In recent years, dozens of universities have been taken to court for their handling of sexual misconduct allegations. Lawsuits claiming that accused students’ due process rights were denied have proliferated since the Department of Education’s Office of Civil Rights issued a public letter to Title IX coordinators in April of 2011. The 19-page document, known as the “Dear Colleague” letter, laid out a series of guidelines for educational institutions that receive federal funding and are thereby obliged to comply with Title IX, the clause of the Education Amendments of 1972 that prohibits discrimination on the basis of sex.
Perhaps most significantly, educational institutions were instructed to use a “preponderance of the evidence” standard — meaning, the letter explains, “it is more likely than not that sexual harassment or violence occurred” — when investigating allegations of sexual harassment or violence.
This lower standard, used in campus proceedings involving sexual misconduct but not in criminal cases, reduces the level of certainty required to find students guilty of sexual misconduct, opening the door for students to claim that their due process rights — to hear and respond to evidence, or to cross-examine opposing witnesses, among others — were violated.

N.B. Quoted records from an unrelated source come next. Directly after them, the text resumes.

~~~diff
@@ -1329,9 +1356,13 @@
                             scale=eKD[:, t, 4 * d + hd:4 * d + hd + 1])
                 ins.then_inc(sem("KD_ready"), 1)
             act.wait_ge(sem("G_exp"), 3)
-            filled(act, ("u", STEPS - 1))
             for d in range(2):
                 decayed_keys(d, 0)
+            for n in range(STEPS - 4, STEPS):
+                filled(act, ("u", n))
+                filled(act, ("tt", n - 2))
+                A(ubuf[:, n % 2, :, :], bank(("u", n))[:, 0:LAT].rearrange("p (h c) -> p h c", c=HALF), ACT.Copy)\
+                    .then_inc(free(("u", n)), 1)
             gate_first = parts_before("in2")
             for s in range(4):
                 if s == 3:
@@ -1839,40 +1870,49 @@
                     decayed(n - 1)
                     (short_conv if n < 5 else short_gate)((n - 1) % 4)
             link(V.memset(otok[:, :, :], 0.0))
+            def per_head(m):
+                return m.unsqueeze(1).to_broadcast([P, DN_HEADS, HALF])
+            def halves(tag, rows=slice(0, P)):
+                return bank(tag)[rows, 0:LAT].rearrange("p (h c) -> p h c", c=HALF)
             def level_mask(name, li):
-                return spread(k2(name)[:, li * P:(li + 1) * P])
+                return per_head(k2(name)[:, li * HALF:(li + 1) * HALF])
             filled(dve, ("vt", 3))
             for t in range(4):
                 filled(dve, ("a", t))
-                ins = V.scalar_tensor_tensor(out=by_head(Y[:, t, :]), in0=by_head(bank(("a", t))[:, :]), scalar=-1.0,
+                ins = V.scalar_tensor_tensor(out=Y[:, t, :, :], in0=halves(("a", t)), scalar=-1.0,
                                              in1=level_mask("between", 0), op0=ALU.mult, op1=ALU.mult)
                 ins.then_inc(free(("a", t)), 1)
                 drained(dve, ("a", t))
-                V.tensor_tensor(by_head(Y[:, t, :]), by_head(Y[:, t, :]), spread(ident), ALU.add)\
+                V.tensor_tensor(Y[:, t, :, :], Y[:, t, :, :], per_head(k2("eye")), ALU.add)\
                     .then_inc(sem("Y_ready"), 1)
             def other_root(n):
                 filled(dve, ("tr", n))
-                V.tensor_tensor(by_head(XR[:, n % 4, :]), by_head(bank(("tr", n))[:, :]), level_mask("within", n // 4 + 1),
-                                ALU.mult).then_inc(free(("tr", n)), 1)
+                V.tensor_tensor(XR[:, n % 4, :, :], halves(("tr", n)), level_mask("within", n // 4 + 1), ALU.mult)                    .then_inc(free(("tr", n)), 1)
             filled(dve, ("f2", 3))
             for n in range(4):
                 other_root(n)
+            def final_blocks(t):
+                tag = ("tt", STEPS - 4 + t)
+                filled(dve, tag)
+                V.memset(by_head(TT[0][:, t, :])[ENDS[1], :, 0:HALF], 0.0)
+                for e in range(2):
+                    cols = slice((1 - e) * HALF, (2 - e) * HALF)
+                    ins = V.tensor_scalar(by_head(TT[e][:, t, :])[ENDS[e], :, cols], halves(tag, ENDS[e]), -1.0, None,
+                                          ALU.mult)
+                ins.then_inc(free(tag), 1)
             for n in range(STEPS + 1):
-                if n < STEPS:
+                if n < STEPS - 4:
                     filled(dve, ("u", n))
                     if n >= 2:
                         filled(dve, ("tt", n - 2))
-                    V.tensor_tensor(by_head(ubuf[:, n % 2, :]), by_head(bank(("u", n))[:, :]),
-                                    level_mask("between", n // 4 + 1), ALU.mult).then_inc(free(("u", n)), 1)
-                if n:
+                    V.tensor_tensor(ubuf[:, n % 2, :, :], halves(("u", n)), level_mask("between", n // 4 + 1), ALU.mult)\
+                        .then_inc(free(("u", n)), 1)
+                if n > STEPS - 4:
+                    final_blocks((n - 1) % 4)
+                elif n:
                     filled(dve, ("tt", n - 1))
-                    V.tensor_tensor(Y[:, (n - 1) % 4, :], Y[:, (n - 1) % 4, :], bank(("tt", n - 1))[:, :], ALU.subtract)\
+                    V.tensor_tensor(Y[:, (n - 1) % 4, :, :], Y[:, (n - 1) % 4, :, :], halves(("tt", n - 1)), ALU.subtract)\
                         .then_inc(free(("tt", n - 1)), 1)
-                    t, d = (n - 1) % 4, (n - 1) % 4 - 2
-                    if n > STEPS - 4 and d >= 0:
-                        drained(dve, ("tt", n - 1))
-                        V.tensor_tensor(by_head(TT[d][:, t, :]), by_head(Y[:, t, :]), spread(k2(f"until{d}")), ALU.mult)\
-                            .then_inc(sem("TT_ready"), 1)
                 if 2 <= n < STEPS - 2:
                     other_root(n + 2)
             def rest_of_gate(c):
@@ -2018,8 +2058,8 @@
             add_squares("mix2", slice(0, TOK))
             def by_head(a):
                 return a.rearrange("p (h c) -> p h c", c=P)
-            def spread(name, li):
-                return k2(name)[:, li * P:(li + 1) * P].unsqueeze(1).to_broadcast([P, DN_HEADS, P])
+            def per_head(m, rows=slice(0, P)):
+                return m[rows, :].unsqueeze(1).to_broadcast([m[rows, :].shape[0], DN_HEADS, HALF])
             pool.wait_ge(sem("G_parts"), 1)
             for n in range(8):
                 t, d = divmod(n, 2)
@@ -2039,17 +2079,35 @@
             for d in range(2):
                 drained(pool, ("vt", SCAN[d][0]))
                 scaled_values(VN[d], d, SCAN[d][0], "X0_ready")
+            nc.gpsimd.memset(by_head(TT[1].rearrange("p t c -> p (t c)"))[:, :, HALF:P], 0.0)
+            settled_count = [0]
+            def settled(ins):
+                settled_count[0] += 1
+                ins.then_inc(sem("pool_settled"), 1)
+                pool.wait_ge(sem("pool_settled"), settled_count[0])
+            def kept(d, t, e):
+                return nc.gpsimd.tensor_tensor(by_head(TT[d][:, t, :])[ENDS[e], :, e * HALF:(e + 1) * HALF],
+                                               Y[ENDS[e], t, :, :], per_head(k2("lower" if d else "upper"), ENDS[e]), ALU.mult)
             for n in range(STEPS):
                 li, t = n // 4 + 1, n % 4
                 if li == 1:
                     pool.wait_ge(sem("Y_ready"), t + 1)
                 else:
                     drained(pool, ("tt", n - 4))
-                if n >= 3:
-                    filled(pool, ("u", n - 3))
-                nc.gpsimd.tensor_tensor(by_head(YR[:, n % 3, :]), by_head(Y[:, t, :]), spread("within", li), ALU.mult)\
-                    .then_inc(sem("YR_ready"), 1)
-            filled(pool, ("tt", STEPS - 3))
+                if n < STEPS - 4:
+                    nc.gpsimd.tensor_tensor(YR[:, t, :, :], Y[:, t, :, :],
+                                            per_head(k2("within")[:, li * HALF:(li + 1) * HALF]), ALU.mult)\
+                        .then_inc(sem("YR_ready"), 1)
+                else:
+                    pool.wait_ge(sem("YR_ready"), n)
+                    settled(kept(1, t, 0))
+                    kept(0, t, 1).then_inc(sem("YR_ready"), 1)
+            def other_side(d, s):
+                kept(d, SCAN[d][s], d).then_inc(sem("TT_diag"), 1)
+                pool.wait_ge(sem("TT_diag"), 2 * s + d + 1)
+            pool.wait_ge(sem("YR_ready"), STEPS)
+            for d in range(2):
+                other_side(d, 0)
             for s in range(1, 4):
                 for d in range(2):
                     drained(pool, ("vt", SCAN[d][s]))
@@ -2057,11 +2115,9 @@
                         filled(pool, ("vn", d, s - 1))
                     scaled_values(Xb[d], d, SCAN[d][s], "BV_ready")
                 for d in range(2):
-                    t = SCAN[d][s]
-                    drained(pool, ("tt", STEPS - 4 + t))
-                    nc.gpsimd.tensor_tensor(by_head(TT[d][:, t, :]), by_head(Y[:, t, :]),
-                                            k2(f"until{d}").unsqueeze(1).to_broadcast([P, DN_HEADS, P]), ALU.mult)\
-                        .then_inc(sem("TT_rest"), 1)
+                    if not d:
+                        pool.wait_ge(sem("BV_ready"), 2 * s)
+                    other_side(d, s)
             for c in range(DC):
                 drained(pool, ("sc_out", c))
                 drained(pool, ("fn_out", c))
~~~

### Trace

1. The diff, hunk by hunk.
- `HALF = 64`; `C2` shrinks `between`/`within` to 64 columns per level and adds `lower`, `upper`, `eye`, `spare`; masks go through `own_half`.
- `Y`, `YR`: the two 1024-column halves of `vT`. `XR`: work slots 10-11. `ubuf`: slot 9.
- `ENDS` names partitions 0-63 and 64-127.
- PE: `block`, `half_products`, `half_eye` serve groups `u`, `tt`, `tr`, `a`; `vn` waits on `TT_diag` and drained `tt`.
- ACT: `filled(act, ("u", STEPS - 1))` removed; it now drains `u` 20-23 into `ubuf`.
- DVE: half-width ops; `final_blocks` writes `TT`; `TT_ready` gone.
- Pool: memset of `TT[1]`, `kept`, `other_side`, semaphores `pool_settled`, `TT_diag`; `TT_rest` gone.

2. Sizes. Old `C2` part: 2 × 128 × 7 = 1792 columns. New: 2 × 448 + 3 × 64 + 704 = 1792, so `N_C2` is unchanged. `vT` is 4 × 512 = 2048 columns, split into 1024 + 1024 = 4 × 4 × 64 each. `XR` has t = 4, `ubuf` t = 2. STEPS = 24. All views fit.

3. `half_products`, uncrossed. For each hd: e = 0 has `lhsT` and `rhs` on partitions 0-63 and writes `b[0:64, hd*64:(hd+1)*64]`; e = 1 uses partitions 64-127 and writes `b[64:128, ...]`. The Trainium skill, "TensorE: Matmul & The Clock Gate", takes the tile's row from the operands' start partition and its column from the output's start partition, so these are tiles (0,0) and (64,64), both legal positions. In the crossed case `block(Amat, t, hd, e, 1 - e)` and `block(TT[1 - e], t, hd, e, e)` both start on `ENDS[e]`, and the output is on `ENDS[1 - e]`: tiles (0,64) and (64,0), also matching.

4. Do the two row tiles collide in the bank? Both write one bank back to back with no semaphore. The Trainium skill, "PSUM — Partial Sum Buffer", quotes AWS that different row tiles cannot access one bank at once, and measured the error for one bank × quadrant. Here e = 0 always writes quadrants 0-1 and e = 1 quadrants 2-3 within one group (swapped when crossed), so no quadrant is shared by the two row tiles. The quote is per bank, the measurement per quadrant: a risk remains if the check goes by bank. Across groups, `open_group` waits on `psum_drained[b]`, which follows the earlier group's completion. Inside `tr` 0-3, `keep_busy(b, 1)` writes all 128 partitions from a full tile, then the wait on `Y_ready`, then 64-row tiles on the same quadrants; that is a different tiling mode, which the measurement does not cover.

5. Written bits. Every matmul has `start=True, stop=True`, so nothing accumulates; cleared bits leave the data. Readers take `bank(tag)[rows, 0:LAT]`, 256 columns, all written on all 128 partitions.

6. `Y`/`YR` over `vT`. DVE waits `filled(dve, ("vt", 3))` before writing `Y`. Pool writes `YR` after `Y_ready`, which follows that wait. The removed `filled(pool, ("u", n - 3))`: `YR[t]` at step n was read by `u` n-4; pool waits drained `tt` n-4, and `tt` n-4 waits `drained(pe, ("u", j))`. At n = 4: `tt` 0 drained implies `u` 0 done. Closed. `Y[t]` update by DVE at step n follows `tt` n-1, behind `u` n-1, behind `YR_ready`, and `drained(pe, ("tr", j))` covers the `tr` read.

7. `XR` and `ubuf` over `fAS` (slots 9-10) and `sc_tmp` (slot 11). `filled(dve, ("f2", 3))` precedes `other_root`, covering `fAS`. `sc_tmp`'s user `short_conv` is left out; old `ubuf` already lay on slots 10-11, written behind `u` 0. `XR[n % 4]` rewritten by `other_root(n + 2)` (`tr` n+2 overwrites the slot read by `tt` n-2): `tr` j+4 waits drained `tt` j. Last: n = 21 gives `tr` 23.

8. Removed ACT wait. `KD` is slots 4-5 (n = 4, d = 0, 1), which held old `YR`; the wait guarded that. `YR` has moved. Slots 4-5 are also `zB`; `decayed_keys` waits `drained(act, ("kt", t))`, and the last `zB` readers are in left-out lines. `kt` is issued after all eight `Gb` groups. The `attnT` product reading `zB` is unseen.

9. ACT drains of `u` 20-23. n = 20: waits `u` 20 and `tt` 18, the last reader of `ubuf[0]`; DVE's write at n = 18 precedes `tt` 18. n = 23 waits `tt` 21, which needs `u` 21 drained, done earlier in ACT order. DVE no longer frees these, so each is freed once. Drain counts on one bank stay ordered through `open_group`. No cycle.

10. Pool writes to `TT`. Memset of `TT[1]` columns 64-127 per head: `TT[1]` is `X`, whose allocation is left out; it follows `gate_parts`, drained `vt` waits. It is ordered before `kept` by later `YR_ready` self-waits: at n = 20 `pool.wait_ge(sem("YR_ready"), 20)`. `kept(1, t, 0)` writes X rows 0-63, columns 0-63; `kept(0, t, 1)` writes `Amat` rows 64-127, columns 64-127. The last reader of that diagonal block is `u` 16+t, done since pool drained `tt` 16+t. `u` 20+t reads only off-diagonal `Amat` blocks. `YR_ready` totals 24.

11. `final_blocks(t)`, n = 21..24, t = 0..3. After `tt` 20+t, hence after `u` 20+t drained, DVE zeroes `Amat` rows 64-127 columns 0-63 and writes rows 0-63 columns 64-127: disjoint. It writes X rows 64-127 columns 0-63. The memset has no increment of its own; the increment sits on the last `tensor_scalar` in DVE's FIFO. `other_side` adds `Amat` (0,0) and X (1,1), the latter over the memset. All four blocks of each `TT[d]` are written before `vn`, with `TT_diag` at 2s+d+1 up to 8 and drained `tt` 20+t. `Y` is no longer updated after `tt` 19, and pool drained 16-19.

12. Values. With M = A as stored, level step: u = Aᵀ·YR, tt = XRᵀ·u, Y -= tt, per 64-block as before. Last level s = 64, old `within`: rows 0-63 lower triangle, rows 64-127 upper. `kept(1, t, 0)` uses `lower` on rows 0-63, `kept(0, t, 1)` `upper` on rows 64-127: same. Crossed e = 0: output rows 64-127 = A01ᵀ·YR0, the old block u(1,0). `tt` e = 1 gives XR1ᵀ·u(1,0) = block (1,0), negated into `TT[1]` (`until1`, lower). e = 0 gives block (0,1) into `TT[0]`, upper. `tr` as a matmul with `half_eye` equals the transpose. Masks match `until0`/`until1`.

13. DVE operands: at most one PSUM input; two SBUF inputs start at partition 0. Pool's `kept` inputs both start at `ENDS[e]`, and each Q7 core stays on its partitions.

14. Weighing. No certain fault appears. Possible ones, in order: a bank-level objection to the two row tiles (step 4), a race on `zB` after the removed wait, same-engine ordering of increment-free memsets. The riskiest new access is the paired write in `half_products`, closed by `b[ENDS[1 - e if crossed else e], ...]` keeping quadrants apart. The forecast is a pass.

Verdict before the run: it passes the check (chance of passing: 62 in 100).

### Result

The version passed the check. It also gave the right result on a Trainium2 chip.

Due process is a constitutional right, but Rendell-Baker v. Kohn (1982) ruled that private universities are not required to adhere to the same standards of due process as courts. A student undergoing a Title IX investigation at a college is not guaranteed the same rights — a jury of one’s peers or the right to know opposing evidence, for example — as a criminal who committed a comparable crime in a non-university setting.
Because universities independently create procedures for addressing Title IX complaints, there is no universal standard of rights granted to accused college students. Therefore, rather than charge universities of violating undefined or unestablished due process rights, many of these lawsuits allege that universities violate an implicit contract made between the school and the student when universities fail to abide by their own rules.
Miltenberg predicted that these lawsuits will continue to be filed, but since courts tend to react slowly to societal shifts, change will require rulings from judges who are comfortable making decisions that seem to lack precedent.
If Montague v. Yale goes to court, it will be heard by federal judge Alfred V. Covello, who is also currently presiding over John Doe v. Yale, a lawsuit brought by a male student expelled from Yale College for violating sexual misconduct policies in 2012.